### Problem description
Going through the data below, please show each line containing the string "rearrange".

### Data supplied
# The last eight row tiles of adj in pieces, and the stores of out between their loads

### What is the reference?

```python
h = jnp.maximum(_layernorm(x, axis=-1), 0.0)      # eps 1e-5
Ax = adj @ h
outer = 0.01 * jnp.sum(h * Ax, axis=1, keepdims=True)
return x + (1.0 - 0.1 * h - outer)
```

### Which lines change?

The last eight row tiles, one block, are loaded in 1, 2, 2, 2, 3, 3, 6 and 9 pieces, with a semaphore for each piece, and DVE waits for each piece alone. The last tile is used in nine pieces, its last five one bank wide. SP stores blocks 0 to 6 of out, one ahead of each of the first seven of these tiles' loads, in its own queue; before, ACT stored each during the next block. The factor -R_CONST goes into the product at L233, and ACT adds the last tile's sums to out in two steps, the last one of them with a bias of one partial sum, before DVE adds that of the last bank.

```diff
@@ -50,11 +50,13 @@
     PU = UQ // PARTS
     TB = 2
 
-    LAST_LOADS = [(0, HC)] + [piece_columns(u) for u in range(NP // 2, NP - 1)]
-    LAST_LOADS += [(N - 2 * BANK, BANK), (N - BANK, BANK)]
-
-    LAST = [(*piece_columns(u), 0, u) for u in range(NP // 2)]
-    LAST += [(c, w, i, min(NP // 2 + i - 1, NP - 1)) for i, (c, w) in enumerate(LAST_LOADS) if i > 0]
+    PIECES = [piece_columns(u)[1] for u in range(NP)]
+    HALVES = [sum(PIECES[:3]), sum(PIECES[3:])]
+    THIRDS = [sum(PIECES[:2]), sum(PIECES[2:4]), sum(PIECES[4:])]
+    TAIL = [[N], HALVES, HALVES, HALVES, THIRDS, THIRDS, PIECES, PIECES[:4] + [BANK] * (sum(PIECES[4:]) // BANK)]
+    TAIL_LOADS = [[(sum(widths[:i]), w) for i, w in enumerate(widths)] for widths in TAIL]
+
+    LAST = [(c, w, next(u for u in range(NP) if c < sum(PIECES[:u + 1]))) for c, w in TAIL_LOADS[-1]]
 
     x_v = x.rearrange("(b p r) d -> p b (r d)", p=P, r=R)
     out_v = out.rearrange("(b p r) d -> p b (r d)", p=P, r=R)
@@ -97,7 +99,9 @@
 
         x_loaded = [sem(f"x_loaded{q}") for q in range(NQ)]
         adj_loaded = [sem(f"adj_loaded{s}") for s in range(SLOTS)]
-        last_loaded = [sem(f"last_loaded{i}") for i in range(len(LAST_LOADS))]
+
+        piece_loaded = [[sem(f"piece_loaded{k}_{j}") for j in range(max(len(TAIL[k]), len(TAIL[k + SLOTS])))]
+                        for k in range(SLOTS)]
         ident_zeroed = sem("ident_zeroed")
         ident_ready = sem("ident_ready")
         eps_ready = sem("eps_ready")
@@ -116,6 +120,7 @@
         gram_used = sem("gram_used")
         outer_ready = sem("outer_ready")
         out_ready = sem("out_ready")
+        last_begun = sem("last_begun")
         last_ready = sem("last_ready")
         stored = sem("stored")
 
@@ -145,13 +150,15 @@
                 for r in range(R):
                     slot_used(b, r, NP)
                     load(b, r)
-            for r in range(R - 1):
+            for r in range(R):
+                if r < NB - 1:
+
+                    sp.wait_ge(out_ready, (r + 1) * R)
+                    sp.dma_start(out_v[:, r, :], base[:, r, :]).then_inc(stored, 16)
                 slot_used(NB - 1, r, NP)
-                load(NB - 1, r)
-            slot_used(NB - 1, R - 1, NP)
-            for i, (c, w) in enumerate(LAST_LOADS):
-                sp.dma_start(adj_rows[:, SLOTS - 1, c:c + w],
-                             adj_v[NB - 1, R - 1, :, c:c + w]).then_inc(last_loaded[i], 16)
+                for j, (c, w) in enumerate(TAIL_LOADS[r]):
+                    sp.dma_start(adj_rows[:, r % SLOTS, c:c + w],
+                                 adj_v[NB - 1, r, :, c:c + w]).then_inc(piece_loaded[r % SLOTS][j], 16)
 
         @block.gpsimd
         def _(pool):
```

* * *

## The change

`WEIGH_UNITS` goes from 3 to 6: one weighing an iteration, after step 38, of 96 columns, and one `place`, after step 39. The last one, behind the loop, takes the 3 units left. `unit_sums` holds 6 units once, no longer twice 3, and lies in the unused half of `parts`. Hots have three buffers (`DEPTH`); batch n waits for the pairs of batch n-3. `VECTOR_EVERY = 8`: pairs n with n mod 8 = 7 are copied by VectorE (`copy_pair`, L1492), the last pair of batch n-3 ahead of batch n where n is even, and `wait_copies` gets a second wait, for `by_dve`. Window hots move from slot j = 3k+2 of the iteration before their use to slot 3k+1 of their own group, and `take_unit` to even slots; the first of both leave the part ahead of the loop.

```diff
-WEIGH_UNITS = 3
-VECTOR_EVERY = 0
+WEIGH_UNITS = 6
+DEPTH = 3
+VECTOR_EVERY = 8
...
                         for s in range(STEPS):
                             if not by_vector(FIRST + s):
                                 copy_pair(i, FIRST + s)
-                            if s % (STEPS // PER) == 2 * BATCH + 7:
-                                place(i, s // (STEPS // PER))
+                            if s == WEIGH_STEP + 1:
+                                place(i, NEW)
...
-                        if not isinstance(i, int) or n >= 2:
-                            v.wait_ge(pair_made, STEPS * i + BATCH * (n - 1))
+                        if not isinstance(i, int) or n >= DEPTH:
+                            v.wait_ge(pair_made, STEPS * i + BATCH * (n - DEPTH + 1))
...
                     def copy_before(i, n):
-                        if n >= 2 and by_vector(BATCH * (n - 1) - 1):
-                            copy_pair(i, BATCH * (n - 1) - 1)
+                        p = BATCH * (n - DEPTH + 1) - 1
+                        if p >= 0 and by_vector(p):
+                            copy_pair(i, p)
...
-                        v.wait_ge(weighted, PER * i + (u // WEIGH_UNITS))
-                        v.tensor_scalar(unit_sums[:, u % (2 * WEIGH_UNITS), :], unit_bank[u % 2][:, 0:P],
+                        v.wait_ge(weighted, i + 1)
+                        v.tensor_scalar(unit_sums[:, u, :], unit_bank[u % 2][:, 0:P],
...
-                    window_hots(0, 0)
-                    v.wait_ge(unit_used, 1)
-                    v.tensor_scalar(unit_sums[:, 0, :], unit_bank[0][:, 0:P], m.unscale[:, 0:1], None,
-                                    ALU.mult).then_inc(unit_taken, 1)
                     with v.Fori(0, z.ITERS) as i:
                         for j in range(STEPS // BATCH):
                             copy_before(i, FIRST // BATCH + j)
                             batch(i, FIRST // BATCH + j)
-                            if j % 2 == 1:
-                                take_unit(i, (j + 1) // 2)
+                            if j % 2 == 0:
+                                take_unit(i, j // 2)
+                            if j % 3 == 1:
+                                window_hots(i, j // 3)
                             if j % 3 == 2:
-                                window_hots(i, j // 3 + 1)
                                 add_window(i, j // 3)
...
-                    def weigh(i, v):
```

### Answer space
     x_v = x.rearrange("(b p r) d -> p b (r d)", p=P, r=R)
     out_v = out.rearrange("(b p r) d -> p b (r d)", p=P, r=R)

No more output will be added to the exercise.